Zhang Zina, Thomas Logan William, Leu Szu-Yen, Carter Steven, Garg Sumit
Department of Ophthalmology, Gavin Herbert Eye Institute, University of California, Irvine, CA 92617, USA.
Indian J Ophthalmol. 2017 Sep;65(9):813-817. doi: 10.4103/ijo.IJO_163_17.
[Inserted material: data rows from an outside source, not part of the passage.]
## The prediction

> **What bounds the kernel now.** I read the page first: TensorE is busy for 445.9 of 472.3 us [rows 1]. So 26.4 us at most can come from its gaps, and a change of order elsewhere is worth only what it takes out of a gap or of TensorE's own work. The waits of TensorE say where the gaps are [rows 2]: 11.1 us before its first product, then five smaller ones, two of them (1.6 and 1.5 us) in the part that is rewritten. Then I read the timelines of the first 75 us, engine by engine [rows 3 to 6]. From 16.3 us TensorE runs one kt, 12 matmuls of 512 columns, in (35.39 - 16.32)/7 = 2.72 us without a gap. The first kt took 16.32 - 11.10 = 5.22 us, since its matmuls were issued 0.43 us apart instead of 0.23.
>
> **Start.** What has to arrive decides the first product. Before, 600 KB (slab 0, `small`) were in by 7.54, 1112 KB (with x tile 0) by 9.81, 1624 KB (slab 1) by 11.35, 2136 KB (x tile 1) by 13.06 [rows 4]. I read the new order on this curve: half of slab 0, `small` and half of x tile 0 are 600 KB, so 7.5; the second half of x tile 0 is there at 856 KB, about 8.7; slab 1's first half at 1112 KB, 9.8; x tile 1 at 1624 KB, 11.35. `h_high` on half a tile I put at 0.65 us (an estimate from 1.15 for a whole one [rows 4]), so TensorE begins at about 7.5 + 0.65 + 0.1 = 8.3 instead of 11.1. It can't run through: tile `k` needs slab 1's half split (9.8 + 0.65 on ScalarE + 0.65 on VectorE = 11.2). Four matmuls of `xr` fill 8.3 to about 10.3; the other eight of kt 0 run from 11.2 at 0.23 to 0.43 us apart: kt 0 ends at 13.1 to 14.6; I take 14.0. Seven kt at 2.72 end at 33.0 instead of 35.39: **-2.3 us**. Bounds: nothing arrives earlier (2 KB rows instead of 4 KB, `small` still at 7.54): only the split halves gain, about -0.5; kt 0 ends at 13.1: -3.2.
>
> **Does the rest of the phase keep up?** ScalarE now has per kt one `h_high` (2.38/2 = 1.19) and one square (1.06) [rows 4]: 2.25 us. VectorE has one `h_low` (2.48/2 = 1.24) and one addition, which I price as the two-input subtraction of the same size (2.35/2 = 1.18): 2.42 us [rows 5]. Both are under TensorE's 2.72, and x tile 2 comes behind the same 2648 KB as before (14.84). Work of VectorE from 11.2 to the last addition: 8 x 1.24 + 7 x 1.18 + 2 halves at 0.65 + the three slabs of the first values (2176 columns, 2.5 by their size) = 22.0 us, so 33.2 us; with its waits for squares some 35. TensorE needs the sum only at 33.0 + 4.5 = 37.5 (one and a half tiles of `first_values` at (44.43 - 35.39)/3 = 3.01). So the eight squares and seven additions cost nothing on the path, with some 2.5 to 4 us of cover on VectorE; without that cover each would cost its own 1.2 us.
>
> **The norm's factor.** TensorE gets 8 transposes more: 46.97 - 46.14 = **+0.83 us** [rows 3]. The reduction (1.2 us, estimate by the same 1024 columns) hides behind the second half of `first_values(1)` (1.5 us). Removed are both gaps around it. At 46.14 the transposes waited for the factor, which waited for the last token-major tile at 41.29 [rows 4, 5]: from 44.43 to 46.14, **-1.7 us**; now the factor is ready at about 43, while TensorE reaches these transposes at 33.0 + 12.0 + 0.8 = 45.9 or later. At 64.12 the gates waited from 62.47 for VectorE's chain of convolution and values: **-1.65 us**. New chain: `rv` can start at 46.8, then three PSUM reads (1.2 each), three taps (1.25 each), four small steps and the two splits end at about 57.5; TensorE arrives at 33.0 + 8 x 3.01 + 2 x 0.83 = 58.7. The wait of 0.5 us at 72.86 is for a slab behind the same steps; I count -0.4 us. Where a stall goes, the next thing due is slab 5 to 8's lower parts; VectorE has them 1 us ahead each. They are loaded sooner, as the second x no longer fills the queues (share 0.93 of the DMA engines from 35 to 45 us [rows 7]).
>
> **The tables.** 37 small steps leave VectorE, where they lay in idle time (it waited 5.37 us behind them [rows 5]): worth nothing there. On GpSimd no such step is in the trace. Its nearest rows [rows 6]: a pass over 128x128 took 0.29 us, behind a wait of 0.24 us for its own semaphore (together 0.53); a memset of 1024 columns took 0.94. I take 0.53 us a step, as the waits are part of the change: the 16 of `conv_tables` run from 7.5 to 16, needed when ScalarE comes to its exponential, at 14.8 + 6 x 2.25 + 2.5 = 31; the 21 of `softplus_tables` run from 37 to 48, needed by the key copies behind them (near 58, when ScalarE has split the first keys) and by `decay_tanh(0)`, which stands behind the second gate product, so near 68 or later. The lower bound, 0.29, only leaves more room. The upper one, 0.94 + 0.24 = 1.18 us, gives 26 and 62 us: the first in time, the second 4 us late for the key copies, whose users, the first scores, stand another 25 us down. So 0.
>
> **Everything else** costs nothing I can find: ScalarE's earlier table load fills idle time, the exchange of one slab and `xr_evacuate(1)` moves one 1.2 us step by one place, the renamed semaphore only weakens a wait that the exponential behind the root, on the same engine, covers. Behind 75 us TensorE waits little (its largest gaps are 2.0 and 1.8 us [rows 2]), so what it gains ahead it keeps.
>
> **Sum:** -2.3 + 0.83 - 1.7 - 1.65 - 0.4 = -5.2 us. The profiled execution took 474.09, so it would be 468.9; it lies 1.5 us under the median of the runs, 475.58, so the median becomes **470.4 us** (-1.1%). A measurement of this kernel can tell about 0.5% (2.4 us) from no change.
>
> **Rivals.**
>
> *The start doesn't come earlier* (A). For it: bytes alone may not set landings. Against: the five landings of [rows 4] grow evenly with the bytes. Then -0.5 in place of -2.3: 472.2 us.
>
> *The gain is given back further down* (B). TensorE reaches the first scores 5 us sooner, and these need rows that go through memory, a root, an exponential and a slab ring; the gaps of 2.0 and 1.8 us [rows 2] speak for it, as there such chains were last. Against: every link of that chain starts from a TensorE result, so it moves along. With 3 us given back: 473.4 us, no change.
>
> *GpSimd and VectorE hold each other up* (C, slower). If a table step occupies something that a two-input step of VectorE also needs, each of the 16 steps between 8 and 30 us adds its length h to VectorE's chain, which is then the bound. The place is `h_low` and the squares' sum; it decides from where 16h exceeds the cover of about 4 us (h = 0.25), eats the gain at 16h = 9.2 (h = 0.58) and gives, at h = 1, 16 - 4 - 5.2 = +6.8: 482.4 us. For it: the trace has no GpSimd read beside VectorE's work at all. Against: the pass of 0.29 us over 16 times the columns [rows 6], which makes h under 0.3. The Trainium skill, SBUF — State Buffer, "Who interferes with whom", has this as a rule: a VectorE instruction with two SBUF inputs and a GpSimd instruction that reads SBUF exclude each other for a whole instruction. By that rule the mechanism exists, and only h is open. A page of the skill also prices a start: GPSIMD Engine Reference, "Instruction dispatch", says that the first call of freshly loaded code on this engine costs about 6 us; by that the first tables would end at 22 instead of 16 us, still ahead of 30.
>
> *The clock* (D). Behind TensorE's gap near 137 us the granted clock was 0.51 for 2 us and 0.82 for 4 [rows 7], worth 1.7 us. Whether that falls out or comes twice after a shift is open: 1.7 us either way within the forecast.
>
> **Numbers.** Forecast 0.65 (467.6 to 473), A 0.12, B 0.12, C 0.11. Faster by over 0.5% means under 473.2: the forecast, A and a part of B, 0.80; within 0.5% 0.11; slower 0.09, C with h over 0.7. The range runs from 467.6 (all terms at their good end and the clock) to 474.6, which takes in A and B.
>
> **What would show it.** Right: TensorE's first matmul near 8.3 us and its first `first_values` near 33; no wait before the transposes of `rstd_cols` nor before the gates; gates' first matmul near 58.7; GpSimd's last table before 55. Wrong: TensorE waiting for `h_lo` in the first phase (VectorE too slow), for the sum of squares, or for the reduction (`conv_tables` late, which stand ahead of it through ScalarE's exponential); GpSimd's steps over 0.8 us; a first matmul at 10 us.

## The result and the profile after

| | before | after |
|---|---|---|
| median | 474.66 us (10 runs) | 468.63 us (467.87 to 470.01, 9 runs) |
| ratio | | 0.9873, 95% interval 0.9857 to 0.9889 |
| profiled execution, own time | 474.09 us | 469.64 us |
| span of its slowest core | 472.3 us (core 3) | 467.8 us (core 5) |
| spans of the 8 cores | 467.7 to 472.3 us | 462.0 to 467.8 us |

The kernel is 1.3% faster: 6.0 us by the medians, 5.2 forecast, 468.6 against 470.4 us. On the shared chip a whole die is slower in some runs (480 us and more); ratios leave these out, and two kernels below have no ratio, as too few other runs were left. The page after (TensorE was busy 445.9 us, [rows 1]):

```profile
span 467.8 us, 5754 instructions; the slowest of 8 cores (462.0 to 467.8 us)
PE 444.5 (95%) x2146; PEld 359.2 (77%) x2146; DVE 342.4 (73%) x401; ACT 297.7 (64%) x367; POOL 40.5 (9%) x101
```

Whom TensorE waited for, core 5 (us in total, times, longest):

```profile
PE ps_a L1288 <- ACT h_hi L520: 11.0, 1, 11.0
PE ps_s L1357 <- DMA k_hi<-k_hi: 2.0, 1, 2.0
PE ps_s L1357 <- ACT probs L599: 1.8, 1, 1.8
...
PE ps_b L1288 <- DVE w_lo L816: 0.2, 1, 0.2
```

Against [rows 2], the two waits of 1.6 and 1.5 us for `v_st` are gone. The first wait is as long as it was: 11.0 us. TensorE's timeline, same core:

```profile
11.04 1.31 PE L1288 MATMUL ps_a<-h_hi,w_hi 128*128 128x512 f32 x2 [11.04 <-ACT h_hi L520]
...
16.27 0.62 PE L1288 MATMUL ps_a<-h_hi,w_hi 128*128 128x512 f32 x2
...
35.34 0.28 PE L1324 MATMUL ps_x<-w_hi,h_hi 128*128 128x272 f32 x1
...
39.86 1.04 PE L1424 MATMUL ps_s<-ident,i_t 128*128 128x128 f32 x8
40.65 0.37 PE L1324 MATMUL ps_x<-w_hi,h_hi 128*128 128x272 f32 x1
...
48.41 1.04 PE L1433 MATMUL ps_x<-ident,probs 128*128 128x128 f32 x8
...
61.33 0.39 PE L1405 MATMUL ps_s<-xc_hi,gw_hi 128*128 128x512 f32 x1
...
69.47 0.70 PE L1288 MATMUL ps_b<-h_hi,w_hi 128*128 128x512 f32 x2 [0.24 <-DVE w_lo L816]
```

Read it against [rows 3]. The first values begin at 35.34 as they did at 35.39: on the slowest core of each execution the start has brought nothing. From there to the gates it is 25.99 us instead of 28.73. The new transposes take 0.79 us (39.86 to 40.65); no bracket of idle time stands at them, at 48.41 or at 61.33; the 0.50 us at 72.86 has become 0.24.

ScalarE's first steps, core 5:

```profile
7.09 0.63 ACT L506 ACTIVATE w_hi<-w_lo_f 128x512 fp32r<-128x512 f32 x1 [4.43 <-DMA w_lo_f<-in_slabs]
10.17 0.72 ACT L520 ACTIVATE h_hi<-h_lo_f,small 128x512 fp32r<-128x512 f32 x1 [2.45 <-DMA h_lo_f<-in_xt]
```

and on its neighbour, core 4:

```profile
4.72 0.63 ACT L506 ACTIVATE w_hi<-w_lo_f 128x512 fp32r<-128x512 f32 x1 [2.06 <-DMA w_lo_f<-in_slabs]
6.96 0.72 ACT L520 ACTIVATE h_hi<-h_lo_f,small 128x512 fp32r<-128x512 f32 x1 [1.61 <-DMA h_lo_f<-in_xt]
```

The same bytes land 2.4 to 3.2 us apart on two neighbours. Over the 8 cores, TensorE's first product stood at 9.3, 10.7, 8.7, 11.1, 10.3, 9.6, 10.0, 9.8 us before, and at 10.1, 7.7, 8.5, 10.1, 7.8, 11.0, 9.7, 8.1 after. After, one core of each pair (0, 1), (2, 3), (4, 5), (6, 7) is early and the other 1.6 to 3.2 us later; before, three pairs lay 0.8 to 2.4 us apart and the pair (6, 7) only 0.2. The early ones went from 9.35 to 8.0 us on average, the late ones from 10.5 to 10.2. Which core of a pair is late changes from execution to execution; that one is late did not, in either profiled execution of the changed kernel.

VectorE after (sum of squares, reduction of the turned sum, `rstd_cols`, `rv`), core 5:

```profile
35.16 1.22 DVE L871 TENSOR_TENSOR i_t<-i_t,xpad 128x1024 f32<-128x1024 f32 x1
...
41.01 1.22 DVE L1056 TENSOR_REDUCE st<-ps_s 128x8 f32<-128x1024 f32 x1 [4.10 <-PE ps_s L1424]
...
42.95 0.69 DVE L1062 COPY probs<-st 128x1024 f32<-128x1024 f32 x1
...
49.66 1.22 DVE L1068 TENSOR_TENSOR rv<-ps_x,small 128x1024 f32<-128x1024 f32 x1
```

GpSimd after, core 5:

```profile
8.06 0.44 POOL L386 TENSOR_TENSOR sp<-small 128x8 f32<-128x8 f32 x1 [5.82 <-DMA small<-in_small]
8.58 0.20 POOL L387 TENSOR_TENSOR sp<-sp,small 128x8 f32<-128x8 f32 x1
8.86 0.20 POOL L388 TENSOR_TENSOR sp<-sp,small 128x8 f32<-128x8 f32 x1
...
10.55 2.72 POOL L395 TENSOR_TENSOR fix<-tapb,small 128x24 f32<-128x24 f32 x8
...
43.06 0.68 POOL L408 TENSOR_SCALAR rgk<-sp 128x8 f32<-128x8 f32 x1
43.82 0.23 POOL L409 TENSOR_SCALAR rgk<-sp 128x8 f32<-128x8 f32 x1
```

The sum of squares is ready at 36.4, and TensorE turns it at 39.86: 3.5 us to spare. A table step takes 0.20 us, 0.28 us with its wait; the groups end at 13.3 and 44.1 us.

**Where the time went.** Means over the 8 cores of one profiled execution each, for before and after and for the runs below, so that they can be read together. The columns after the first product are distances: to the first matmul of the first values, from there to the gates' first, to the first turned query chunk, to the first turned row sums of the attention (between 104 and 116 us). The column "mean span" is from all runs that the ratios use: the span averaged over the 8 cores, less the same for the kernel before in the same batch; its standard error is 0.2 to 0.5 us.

To compare the outcomes of intraoperative wavefront aberrometry versus optical biometry alone for intraocular lens (IOL) power calculation in eyes undergoing cataract surgery with monofocal IOL implantation.
Preoperative data were obtained with the IOLMaster. Intraoperative aphakic measurements and IOL power calculations were obtained in some patients with the optiwave refractive analysis (ORA) system. Analysis was performed to determine the accuracy of monofocal IOL power prediction and postoperative manifest refraction at 1 month of the ORA versus IOLMaster.
Two hundred and ninety-five eyes reviewed, 61 had only preoperative IOLMaster measurements and 234 had both IOLMaster and ORA measurements. Of these 234 eyes, 6 were excluded, 107 had the same recommended IOL power by ORA and IOLMaster. Sixty-four percent of these eyes were within ±0.5D. 95 eyes had IOL power implantation based on ORA instead of IOLMaster. Seventy percent of these eyes were within ±0.5D of target refraction. 26 eyes had IOL power chosen based on IOLMaster predictions instead of ORA. Sixty-five percent were within ±0.5D. In the group with IOLMaster without ORA measurements, 80% of eyes were within ±0.5D of target refraction. The absolute error was statistically smaller in those eyes where the ORA and IOLMaster recommended the same IOL power based on preoperative target refraction compared to instances in which IOL selection was based on ORA or IOLMaster alone. Neither prediction errors were statistically different between the ORA and IOLMaster alone.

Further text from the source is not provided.